### Exercise aim
Scan the data that follows and count the lines with the string "clears"; answer with the count alone.

### Excerpted records
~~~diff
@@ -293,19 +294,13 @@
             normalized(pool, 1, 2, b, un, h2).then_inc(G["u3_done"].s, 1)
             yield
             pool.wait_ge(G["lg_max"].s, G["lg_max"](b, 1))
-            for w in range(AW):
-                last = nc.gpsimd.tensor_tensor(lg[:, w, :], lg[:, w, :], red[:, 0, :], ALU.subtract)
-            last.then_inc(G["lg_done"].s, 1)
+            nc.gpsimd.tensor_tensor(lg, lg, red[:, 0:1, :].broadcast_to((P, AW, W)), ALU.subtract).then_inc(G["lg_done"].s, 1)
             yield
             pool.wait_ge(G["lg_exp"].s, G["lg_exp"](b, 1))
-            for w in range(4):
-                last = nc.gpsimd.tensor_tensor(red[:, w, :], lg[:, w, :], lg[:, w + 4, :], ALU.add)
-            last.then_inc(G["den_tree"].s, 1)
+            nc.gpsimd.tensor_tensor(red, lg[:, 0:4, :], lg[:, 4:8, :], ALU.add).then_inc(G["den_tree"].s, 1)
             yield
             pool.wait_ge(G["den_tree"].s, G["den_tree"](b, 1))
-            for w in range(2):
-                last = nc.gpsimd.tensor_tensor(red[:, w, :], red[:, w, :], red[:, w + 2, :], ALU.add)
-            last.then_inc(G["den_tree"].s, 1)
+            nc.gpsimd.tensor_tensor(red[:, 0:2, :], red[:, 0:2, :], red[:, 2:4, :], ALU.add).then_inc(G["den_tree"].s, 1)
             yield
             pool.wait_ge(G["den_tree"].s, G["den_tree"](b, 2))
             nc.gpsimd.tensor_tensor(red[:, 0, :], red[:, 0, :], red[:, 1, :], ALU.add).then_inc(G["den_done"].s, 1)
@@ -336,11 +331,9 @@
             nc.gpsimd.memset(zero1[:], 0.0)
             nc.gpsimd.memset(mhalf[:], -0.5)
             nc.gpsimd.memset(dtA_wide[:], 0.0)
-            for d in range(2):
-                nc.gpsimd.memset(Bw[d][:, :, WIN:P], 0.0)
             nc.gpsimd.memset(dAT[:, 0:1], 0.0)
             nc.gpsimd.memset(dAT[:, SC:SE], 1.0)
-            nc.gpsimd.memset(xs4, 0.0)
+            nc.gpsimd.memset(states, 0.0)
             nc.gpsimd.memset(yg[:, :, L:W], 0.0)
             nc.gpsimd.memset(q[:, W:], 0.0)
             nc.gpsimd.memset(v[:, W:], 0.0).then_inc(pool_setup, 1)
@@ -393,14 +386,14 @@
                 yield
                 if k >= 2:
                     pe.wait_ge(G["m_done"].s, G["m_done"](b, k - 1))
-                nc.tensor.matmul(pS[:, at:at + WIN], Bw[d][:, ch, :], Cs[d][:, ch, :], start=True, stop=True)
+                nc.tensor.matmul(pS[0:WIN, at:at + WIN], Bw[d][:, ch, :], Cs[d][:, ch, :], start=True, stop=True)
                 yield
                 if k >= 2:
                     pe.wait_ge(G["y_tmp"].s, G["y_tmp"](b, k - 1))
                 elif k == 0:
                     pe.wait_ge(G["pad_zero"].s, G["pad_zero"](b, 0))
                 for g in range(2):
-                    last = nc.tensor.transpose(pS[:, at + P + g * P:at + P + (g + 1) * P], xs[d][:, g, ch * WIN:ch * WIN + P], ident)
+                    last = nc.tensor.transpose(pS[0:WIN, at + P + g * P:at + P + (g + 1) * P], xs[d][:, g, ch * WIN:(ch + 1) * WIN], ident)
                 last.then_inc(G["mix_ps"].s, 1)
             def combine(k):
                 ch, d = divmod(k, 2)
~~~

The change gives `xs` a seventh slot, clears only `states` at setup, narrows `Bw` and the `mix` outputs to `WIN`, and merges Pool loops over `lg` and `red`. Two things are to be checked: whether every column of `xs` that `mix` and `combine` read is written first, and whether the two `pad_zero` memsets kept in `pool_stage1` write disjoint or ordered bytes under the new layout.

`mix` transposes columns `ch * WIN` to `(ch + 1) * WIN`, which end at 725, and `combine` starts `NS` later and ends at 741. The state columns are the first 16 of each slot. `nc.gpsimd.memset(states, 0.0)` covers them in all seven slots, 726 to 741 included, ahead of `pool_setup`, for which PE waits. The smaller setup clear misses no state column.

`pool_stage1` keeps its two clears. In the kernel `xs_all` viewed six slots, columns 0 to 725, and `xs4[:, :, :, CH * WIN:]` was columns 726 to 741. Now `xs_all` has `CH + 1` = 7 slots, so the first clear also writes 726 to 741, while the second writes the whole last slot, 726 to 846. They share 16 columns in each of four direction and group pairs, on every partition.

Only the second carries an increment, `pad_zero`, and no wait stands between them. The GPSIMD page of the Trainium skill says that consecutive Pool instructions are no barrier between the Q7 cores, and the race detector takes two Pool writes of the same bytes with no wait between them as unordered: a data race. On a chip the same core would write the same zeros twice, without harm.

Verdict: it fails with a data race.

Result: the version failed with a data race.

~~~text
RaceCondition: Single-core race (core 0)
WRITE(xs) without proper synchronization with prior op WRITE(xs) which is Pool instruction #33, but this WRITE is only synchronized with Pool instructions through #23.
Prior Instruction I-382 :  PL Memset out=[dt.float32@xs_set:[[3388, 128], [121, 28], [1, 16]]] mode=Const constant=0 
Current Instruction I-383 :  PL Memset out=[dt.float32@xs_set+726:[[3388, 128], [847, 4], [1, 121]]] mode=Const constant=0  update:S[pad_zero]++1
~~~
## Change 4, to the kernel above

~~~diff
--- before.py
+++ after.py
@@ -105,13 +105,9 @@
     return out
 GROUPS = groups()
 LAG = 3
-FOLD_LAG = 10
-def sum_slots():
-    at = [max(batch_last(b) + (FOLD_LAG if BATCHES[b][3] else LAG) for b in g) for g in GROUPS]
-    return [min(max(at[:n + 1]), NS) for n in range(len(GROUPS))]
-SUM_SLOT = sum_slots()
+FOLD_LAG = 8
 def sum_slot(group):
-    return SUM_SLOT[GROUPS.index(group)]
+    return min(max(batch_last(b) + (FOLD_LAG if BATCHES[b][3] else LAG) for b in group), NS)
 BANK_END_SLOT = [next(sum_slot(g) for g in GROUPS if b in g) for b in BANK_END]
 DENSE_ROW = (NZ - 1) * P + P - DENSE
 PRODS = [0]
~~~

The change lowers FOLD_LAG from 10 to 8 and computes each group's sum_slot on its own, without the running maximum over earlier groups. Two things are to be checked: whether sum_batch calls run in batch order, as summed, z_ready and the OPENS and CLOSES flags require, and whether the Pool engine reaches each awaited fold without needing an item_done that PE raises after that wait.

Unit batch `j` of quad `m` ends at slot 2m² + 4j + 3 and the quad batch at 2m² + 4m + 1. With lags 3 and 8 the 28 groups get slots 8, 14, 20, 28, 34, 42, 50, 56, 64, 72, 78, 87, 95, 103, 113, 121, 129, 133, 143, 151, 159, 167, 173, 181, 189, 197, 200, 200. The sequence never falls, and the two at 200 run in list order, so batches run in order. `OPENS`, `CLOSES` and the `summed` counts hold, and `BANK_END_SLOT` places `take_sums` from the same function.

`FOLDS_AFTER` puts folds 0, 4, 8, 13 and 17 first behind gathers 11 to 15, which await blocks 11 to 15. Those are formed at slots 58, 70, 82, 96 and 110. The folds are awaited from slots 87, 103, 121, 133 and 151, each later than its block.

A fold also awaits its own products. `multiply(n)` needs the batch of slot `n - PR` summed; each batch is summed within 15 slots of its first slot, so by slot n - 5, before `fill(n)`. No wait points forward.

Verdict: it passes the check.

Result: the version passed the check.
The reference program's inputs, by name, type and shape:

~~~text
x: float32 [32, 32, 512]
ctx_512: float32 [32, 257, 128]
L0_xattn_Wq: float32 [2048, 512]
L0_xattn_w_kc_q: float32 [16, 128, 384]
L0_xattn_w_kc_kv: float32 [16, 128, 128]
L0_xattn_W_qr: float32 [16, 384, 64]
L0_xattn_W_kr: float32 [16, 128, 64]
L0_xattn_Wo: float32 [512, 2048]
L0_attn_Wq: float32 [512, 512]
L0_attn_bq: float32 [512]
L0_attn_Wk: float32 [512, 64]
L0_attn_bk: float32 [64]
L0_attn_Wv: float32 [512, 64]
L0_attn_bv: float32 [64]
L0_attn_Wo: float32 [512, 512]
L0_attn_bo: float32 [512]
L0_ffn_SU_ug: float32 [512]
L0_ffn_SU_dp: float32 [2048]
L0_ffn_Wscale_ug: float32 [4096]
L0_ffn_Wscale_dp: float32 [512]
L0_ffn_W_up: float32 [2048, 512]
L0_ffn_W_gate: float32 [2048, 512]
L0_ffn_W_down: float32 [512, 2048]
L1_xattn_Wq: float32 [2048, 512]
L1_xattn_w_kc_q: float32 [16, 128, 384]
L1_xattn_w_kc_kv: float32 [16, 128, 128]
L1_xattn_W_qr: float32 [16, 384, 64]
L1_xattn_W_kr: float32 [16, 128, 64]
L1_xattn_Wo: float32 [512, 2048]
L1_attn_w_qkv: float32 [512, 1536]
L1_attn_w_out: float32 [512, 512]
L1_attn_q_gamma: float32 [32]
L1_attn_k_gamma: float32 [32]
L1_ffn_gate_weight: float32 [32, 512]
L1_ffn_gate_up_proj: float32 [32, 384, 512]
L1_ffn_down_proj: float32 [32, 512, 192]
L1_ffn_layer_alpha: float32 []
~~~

### Exercise result
2